- **What to produce**:
Go through the entries below, tally each line that has the word "pones", and give only the total.

- **Supplied material**:

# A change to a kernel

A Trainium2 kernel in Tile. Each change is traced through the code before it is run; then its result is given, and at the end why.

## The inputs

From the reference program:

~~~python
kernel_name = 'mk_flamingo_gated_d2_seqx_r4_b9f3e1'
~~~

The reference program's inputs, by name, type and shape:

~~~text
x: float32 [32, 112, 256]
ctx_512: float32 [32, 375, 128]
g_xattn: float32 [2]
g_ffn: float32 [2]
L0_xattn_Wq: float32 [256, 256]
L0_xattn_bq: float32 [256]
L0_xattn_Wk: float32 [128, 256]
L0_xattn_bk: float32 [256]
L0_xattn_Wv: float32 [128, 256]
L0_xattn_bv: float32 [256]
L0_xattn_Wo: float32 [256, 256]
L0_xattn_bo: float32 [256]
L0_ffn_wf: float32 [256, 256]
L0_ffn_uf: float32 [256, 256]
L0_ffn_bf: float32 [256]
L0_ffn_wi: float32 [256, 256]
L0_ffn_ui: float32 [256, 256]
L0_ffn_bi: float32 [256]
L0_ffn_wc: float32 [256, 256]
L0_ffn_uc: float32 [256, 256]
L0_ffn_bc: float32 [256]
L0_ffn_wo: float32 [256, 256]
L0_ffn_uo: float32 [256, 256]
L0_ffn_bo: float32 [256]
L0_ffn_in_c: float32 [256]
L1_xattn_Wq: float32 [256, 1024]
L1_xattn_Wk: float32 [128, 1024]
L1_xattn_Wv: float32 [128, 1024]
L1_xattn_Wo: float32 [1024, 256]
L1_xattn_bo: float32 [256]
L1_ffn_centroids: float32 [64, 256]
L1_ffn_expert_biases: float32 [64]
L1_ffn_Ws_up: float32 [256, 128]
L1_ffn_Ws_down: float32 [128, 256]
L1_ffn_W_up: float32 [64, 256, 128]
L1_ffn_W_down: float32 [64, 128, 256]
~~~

---

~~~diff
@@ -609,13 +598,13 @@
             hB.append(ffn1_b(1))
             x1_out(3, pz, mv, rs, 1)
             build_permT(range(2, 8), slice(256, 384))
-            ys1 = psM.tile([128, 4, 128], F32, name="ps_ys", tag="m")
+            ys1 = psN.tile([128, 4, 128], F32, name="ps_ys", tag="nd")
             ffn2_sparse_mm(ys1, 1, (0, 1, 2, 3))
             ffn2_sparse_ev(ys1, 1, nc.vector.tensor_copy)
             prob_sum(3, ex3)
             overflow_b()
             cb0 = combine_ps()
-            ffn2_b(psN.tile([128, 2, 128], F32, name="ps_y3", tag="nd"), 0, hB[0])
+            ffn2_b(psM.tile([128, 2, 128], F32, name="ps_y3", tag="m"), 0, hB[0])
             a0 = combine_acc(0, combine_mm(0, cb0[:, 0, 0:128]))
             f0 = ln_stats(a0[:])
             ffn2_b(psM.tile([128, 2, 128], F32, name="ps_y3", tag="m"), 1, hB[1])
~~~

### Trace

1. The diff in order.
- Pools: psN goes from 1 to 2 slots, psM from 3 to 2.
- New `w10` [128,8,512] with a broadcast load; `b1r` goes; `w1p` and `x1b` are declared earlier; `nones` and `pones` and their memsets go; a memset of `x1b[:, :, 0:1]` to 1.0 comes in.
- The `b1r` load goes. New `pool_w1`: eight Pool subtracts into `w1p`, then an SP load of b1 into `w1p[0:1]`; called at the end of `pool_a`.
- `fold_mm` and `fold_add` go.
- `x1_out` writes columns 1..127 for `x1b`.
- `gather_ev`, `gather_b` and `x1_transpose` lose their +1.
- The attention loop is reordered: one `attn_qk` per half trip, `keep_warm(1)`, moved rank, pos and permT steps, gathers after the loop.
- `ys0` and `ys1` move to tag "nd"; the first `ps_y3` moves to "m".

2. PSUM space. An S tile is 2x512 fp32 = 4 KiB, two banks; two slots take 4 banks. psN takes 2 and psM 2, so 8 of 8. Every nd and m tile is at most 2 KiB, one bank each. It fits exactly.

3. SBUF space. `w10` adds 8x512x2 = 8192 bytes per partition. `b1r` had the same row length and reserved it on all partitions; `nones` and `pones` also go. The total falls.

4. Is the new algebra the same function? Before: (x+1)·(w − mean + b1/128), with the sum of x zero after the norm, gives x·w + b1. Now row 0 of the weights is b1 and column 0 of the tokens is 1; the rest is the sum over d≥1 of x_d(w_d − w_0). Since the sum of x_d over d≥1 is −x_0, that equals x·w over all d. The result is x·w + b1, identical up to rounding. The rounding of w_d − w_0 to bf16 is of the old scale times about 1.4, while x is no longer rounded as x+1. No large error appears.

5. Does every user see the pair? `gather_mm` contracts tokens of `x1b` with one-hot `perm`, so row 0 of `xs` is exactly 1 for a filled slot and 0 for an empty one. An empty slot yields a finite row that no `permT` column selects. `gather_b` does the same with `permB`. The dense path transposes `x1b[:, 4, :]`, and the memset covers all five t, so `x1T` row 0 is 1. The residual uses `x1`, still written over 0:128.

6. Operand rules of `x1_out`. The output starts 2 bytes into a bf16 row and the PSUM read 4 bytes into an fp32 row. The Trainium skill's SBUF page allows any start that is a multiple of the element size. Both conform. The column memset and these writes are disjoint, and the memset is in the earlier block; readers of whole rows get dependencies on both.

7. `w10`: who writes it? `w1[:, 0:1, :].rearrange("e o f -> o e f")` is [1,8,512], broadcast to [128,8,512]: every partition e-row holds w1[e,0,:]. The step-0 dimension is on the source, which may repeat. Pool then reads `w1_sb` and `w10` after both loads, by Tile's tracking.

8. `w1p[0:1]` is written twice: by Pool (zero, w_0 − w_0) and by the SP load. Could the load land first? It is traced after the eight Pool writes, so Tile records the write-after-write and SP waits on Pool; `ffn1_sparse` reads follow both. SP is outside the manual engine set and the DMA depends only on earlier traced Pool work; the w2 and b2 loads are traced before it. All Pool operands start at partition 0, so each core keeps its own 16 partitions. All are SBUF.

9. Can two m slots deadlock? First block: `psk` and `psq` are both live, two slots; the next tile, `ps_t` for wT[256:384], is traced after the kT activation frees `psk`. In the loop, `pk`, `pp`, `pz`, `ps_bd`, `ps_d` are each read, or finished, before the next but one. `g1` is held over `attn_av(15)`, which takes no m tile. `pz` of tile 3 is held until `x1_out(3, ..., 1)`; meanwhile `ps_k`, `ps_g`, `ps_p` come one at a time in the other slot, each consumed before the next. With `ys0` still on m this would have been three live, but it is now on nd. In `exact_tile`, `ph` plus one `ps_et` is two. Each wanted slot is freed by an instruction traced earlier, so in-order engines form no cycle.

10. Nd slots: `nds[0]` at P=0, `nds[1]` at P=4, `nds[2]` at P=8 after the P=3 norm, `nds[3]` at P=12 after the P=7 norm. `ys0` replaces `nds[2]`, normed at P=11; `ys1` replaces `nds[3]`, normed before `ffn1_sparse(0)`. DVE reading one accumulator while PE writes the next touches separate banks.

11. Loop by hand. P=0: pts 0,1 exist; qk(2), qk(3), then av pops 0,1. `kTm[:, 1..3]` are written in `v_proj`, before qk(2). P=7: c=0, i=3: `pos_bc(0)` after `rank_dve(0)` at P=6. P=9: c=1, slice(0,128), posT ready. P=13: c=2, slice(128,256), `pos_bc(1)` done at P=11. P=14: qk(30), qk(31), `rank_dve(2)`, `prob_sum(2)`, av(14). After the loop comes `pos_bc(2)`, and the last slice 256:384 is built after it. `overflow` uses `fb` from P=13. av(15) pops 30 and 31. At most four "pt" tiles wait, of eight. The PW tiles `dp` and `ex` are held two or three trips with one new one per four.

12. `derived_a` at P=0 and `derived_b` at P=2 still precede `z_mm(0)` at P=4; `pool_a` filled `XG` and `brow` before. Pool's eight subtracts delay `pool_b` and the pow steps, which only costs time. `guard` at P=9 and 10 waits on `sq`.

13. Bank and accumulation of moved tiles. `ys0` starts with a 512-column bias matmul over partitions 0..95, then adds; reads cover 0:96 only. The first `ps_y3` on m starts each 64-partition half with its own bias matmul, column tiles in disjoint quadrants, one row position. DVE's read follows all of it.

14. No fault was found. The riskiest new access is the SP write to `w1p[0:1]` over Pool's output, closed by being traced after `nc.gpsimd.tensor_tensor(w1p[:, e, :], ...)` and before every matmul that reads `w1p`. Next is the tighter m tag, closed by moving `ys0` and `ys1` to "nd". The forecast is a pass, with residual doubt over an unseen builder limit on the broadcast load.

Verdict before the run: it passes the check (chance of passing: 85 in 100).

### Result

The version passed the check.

- **Task answer**:
2